Cuando se dispusieron a volver, la marea estaba subiendo. Caminaban despacio, con los hombros tocándose ligeramente; fue entonces cuando encontraron la concha. Las franjas de su dibujo estaban medio enterradas en la arena y rodeadas por miles de fragmentos de caparazones rotos. Cuando Paul se la dio, ella se la llevó al oído y él se burló porque Adrienne dijo que se oía el océano. Entonces la rodeó con sus brazos y le dijo que era tan perfecta como la concha que acababan de encontrar. Y aunque ella supo que la guardaría para siempre, no tenía ni idea de cuánto llegaría a significar ese caparazón para ella.
Lo único que sabía era que se encontraba entre los brazos del hombre al que amaba, deseando que pudiera abrazarla de aquel modo para siempre.
El lunes por la mañana, Paul salió de la cama antes de que ella se despertara y, aunque había dicho que era un inepto en la cocina, la sorprendió llevándole el desayuno a la cama y despertándola con el aroma del café recién hecho. Se sentó a su lado mientras ella comía y se rió al verla apoyarse en la almohada, intentando en vano mantener la sábana lo bastante alta como para cubrirse los pechos. La tostada francesa estaba deliciosa, el beicon era crujiente sin estar quemado y los huevos revueltos llevaban la cantidad precisa de queso Cheddar gratinado.
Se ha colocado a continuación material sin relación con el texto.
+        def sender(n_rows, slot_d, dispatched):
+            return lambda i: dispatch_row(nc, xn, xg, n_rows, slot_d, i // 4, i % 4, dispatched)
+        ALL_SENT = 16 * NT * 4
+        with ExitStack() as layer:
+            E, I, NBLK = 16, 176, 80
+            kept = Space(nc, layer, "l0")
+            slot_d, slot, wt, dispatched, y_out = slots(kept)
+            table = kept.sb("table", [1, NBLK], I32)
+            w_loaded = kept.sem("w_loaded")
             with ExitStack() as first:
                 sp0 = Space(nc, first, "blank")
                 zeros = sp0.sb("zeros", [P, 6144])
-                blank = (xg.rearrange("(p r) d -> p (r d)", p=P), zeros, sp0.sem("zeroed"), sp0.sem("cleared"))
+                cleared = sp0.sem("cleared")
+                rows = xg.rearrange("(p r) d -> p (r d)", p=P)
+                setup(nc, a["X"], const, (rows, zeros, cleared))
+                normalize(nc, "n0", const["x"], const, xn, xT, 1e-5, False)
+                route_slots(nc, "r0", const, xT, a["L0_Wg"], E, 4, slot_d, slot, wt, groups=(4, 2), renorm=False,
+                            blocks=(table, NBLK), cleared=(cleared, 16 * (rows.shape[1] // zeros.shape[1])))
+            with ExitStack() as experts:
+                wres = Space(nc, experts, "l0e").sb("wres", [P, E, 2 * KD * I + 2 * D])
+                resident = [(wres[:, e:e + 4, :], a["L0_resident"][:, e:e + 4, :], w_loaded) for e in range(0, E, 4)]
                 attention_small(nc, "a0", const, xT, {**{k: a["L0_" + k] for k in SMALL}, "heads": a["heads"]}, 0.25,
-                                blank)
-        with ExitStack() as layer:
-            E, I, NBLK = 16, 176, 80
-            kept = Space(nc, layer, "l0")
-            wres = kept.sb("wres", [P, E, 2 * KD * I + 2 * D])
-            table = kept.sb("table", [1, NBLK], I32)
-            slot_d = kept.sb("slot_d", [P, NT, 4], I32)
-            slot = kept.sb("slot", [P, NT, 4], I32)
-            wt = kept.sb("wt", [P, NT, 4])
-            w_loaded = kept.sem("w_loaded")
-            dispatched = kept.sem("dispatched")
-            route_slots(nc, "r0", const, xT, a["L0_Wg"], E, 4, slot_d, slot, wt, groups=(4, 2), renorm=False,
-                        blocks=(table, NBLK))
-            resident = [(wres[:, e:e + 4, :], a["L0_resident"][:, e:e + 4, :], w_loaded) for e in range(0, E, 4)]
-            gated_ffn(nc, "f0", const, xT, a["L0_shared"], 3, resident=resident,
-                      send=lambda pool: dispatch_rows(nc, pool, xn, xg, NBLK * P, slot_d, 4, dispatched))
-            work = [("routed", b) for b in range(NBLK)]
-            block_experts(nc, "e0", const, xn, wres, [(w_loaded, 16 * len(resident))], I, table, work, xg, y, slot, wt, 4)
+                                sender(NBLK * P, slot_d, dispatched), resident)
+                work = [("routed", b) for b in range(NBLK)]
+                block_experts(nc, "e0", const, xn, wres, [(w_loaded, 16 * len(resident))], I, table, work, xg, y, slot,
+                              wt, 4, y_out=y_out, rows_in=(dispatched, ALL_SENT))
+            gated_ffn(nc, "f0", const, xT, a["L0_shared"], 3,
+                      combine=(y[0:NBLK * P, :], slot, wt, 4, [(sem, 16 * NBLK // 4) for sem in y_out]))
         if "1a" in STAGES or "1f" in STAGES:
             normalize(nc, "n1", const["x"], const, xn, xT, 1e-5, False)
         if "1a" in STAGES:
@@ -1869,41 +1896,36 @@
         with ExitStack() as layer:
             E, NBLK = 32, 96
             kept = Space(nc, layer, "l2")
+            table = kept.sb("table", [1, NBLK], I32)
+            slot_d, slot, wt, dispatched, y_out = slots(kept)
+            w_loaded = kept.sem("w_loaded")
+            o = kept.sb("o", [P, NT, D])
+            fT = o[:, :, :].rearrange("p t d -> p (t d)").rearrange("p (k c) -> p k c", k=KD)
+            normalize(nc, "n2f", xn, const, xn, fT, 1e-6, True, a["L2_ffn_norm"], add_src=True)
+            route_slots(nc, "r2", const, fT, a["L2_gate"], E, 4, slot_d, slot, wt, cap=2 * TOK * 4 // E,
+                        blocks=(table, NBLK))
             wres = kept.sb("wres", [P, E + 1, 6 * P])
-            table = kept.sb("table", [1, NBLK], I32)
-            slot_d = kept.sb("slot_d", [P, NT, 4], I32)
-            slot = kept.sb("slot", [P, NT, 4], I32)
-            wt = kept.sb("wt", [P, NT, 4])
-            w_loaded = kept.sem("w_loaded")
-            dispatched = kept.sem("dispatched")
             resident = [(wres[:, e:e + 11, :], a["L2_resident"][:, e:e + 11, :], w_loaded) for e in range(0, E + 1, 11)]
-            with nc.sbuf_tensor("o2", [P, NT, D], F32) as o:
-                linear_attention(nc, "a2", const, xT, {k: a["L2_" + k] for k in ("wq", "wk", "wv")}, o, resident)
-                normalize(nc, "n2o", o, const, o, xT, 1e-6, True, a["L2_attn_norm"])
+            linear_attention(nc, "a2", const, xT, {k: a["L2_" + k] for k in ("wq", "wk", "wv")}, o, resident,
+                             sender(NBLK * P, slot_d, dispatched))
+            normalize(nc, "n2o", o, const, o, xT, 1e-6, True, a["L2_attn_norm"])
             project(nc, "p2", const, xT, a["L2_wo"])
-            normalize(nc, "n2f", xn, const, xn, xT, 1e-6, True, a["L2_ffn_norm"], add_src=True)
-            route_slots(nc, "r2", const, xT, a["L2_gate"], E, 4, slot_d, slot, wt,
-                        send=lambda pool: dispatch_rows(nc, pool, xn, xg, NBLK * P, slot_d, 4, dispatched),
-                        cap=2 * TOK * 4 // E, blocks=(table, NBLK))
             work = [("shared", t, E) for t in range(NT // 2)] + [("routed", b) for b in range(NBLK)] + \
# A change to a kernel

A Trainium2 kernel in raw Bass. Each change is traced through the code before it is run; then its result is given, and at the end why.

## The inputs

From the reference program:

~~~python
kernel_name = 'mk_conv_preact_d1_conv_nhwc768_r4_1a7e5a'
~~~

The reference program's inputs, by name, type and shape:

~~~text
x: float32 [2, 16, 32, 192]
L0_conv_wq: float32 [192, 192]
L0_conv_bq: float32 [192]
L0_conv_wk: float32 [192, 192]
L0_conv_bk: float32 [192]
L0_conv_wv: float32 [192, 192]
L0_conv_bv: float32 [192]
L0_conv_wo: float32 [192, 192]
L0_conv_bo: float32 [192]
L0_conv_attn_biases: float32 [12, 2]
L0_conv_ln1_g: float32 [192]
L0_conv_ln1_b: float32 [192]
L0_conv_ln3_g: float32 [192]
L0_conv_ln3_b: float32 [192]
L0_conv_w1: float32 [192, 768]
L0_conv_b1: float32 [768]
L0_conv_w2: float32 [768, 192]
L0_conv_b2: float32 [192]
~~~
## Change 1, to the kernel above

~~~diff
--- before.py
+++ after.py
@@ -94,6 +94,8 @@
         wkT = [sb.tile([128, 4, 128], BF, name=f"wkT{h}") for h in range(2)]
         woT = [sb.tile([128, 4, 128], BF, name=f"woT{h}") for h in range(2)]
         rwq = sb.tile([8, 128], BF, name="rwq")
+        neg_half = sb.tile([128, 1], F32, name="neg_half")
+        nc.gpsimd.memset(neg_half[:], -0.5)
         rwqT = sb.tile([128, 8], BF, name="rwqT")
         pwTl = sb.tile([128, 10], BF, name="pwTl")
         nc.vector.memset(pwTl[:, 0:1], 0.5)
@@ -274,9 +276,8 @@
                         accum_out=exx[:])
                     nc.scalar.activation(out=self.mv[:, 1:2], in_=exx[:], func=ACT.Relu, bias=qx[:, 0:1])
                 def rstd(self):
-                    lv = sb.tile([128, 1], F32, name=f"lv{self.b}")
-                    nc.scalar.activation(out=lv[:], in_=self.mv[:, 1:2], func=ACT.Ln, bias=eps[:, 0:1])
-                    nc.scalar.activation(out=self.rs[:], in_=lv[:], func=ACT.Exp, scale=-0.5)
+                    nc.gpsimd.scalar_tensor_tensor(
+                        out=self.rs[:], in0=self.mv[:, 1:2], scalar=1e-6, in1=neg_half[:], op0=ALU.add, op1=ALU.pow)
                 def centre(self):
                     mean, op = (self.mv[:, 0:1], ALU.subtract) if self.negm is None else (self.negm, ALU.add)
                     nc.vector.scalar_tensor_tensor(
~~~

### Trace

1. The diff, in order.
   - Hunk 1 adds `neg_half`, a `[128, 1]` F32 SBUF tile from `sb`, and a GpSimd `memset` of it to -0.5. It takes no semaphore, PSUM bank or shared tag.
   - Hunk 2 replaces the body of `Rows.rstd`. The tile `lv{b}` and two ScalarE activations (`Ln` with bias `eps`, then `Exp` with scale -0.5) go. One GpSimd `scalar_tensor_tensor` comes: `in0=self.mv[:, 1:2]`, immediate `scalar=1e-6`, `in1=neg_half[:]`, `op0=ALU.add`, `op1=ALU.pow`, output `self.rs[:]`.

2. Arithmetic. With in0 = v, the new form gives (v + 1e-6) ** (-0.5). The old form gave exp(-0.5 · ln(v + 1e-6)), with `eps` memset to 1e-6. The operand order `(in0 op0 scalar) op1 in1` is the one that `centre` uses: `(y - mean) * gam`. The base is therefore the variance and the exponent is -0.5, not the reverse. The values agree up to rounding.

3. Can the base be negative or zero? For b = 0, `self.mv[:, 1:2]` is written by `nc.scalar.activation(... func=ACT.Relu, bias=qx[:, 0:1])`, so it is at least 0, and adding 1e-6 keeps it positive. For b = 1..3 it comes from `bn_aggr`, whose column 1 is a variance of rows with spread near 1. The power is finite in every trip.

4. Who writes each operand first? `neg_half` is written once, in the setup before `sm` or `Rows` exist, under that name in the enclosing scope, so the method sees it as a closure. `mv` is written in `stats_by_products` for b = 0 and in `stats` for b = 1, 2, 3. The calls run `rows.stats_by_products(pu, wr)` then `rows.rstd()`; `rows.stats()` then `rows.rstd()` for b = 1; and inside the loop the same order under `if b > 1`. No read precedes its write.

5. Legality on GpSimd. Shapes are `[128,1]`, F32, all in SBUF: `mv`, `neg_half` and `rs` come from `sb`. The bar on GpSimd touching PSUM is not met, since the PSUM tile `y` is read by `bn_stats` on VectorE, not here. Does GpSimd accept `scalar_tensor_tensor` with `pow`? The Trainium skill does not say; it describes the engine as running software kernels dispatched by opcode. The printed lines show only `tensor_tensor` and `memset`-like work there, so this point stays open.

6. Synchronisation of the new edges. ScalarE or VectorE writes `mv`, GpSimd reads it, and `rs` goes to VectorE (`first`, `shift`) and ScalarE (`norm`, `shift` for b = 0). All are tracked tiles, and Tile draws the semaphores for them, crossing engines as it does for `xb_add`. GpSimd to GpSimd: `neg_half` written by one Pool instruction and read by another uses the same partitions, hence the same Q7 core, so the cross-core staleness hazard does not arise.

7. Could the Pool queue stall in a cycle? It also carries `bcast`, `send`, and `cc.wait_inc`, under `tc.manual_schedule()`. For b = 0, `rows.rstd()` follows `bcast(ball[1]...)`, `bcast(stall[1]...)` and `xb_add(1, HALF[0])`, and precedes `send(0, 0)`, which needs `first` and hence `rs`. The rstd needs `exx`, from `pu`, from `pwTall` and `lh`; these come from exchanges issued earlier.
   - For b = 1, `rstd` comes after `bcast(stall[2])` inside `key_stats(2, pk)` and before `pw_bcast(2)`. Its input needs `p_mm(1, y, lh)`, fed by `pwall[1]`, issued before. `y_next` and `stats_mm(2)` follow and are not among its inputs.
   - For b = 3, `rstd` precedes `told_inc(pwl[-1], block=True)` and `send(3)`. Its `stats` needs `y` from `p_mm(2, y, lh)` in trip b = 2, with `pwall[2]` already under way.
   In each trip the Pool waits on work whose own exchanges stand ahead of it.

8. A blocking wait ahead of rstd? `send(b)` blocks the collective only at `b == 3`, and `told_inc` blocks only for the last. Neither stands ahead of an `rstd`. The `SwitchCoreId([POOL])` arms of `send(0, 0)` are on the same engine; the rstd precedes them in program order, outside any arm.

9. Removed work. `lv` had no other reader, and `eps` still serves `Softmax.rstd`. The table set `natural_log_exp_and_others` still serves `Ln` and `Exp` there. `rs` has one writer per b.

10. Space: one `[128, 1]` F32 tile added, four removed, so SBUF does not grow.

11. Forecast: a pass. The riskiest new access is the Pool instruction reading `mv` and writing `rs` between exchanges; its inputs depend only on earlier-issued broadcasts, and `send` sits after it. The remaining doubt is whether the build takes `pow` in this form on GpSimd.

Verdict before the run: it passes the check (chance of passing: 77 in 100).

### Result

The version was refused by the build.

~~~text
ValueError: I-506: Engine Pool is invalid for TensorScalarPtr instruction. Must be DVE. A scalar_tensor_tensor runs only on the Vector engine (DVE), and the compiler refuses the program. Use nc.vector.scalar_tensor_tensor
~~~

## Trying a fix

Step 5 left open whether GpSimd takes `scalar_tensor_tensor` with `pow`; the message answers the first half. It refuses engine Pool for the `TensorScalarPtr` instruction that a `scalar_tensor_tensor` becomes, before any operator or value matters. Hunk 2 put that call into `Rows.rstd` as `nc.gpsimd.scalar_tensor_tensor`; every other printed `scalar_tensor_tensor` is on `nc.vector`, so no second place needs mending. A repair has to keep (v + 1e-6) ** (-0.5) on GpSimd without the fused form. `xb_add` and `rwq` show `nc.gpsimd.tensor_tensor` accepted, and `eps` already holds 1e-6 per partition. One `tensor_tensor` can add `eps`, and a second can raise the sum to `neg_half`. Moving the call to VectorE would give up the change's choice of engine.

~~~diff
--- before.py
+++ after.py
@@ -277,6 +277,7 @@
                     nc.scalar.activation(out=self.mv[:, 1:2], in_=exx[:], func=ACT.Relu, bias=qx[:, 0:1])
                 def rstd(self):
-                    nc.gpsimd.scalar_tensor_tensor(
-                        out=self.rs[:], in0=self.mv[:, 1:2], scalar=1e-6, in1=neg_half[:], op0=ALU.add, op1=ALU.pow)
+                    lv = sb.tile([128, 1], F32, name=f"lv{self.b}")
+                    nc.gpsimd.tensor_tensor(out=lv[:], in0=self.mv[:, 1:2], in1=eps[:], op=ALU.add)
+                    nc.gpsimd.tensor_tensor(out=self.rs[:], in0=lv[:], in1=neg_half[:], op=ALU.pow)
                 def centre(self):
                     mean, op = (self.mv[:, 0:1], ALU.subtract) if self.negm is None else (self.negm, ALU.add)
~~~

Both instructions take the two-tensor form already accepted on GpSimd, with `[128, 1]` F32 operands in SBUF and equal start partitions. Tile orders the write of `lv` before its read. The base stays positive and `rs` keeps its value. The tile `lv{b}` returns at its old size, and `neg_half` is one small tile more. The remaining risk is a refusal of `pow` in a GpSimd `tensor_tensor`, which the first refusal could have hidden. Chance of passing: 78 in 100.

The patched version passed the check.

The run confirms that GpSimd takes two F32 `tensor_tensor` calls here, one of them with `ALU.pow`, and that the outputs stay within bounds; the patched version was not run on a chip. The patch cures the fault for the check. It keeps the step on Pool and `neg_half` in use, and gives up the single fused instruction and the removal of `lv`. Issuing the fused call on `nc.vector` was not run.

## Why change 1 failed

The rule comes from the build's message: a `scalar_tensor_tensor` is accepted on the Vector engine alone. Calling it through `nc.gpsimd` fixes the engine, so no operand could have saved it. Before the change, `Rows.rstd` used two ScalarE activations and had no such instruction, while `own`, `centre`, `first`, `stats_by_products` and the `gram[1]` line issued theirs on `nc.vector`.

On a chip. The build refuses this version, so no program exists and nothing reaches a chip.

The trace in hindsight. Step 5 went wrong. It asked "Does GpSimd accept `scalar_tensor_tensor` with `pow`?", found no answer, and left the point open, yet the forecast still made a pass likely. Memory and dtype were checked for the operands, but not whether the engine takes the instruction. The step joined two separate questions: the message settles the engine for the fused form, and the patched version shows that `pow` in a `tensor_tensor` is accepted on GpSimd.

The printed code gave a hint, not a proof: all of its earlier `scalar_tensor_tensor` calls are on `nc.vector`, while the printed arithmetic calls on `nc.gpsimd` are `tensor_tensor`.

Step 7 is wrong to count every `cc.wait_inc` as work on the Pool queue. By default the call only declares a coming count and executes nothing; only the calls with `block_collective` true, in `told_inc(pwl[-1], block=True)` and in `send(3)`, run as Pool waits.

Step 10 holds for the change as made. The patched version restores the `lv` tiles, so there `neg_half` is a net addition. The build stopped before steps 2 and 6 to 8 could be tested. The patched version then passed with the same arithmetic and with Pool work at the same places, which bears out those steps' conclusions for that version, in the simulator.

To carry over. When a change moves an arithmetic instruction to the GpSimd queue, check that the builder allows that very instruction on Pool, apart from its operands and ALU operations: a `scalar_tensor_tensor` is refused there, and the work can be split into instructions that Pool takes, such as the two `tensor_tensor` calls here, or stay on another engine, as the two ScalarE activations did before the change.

Aunque sus hijos le habían traído el desayuno a la cama alguna que otra vez en el Día de la Madre, era la primera vez que se lo preparaba un hombre. Jack nunca había sido de los que piensan en esas cosas.
Cuando hubo terminado, Paul fue a correr un poco mientras Adrienne se duchaba y se vestía. Al volver, metió la ropa de deporte en la lavadora y también él tomó una ducha. Cuando se reunió con ella en la cocina, Adrienne estaba hablando por teléfono con Jean, que había llamado para saber cómo había ido todo. Mientras Adrienne la ponía al corriente, Paul la abrazó por detrás y le acarició la nuca.
Estando aún al teléfono, Adrienne oyó el inconfundible sonido de la puerta principal del Inn al abrirse y los pasos de unas botas gruesas sobre el suelo de madera. Se lo dijo a Jean antes de colgar y abandonó la cocina para ver quién había entrado. Se ausentó menos de un minuto antes de regresar y, cuando lo hizo, miró a Paul como si no supiera qué decir. Inspiró profundamente.
—Ha venido a hablar contigo —dijo.
—¿Quién?
—Robert Torrelson.
Robert Torrelson esperaba en la sala de estar, sentado en un sillón con la cabeza baja, cuando Paul llegó a su lado. Levantó la mirada sin sonreír y con una expresión indescifrable. Hasta aquel instante Paul no estaba seguro de haber podido reconocer a Robert Torrelson entre la multitud, pero ahora que lo tenía cerca vio que reconocía al hombre que estaba sentado ante él. Aparte del cabello, que se había vuelto más blanco en el último año, tenía el mismo aspecto que en la sala de espera del hospital. Su mirada era tan dura como Paul había imaginado.
Robert no habló enseguida, sino que se quedó mirando a Paul mientras éste colocaba la mecedora para sentarse frente a él.